Lyman was advised of the chapter 321B procedure and consented to a test of his blood to determine its alcoholic content. In doing so he necessarily consented (so long as the test was taken pursuant to the provisions of chapter 321B) to admission of the test results into evidence in any subsequent trial, and waived the privilege to the extent necessary to accomplish that limited purpose. The physician-patient privilege was not designed, nor will it be extended, to act as a shield behind which the patient may take refuge after flunking a chapter 321B blood alcohol test to which he voluntarily assented. See Bedel, supra, 193 N.W.2d at 124.

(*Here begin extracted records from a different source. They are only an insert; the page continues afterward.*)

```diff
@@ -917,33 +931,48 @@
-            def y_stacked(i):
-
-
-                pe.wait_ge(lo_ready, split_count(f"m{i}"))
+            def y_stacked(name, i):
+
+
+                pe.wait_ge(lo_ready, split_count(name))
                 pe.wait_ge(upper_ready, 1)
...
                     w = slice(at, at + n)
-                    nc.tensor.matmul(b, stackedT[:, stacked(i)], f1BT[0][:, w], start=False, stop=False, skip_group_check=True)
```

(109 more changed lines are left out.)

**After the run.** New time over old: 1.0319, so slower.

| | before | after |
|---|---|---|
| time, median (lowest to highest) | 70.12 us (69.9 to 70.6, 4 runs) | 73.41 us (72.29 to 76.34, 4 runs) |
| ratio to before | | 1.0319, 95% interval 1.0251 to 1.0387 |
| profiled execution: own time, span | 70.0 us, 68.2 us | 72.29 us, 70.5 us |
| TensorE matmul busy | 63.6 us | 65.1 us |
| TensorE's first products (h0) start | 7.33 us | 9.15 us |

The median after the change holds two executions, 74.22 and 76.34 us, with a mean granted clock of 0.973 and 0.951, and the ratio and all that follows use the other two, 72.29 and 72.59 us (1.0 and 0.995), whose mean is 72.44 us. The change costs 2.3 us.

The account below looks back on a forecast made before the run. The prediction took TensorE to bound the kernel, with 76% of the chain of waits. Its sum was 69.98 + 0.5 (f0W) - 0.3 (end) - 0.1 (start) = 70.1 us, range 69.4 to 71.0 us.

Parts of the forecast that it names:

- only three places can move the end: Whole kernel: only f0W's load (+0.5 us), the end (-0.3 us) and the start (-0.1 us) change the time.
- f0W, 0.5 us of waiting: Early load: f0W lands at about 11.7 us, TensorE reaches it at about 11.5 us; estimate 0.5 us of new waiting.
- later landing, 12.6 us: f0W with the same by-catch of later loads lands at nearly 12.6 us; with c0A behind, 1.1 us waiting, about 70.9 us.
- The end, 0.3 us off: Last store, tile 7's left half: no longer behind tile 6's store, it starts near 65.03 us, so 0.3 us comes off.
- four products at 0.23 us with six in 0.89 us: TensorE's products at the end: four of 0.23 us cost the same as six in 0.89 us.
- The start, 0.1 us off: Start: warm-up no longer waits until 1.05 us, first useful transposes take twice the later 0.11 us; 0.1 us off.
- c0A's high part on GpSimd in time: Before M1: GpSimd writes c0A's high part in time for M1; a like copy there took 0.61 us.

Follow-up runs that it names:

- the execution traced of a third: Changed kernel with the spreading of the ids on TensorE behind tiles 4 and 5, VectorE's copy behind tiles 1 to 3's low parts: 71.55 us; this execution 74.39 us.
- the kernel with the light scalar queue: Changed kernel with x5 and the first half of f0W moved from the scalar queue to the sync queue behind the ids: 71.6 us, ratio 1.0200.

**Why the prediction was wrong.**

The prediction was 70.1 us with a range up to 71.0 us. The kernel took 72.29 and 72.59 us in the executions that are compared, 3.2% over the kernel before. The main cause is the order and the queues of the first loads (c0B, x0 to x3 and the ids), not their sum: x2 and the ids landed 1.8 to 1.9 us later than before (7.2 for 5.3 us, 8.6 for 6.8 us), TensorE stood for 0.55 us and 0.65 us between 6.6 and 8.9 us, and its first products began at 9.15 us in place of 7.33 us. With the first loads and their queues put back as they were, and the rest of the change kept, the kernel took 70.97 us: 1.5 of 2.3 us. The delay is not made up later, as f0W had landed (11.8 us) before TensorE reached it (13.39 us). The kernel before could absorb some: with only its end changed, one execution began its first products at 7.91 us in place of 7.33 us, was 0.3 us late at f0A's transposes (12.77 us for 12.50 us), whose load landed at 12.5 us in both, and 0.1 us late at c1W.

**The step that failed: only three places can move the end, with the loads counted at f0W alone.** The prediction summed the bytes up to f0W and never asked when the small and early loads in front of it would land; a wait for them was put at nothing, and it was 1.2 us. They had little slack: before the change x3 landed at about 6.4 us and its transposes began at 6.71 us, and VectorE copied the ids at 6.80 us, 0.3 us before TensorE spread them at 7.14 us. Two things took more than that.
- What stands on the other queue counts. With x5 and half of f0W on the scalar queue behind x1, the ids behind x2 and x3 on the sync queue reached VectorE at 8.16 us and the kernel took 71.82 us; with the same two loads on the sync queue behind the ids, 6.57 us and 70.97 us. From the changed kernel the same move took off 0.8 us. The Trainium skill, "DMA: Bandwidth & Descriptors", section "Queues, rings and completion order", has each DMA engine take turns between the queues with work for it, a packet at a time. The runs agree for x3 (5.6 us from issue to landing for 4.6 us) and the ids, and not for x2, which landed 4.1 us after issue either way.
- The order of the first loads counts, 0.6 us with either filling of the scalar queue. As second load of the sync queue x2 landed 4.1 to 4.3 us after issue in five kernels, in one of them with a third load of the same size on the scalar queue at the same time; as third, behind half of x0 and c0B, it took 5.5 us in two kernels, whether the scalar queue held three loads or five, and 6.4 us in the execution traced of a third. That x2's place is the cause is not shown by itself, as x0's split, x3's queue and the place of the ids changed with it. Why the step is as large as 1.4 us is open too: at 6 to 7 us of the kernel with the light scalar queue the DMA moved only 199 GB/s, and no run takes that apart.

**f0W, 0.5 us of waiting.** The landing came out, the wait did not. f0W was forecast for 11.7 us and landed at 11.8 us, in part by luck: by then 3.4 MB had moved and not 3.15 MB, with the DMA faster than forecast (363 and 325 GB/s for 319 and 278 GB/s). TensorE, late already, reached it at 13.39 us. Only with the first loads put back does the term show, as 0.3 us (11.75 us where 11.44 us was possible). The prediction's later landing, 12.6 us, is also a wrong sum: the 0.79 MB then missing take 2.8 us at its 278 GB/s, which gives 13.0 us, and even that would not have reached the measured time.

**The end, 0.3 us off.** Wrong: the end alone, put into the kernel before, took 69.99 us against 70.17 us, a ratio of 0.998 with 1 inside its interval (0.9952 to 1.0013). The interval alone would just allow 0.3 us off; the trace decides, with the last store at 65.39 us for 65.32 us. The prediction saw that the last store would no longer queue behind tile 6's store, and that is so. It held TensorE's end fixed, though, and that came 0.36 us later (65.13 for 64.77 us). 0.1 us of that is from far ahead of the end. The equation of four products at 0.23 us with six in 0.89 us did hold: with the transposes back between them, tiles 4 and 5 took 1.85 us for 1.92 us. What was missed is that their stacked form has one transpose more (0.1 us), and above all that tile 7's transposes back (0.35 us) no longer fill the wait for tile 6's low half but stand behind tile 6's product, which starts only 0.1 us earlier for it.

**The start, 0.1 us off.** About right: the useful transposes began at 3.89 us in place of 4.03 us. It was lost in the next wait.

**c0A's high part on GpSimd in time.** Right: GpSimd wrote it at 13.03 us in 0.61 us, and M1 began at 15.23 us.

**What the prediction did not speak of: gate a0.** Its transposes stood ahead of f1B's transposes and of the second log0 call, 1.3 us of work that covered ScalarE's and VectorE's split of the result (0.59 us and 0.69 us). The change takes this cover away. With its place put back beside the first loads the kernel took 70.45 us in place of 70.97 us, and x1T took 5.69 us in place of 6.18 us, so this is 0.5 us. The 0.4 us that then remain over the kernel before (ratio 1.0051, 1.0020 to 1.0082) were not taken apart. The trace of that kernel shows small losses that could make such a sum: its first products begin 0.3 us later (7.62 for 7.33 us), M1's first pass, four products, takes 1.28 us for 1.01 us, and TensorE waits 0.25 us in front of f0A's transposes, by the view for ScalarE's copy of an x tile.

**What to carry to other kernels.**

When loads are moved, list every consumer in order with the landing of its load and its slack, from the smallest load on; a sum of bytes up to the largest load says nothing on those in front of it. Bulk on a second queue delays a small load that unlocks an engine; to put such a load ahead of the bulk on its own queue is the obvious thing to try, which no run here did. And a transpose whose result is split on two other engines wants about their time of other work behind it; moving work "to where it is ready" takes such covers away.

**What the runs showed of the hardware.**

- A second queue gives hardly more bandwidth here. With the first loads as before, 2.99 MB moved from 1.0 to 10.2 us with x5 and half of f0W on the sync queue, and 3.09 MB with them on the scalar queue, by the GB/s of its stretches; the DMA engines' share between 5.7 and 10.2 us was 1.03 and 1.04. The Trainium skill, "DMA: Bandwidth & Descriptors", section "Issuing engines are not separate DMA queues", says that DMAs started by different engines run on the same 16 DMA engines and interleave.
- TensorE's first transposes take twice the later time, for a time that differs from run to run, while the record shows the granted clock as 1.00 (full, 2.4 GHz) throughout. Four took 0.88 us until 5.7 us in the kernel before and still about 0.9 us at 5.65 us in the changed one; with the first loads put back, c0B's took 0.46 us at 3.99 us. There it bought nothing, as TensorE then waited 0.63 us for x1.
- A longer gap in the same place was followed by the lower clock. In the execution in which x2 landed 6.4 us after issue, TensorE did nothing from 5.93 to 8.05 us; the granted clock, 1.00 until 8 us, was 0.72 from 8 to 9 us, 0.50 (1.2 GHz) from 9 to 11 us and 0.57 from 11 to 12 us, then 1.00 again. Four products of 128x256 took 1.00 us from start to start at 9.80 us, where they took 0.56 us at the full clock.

We hold the public policy to limit death and injury on our highways is best served by permitting the State to interrogate this physician, and Mrs. Hatfield, to the minimal extent necessary to lay the above-described foundation for admission of the test result.

Dr. Meffert's testimony, in view of the motion, should be suppressed as it relates to Lyman's physicial condition, mental state, responses, or any other observations or information gained in the course of his treatment and diagnosis of this patient. Of course, he shall not be interrogated by the State as to any opinion he might hold relating to Lyman's alleged intoxication. See People v. Singer, 236 N.Y.S.2d 1012, 1013 (Suffolk Co.Ct.1962).

III. Lyman's motion to suppress was also based on several other grounds, none of which was treated in the trial court's ruling. See rule 118, R.C.P.; Ruby v. Easton, 207 N.W.2d 10, 13-15 (Iowa 1973). The record before us is inadequate to weigh the validity of the other grounds if we were inclined to do so. See Newmire v. Maxwell, 161 N.W.2d 74, 80 (Iowa 1968); cf. State v. Denato, 173 N.W.2d 576, 579 (Iowa 1970).

This case is remanded to trial court with directions to modify its order of suppression in conformance with this opinion, without prejudice to Lyman's right during trial to again raise those other grounds of his motion not treated below or here.

Writ sustained and remanded with directions.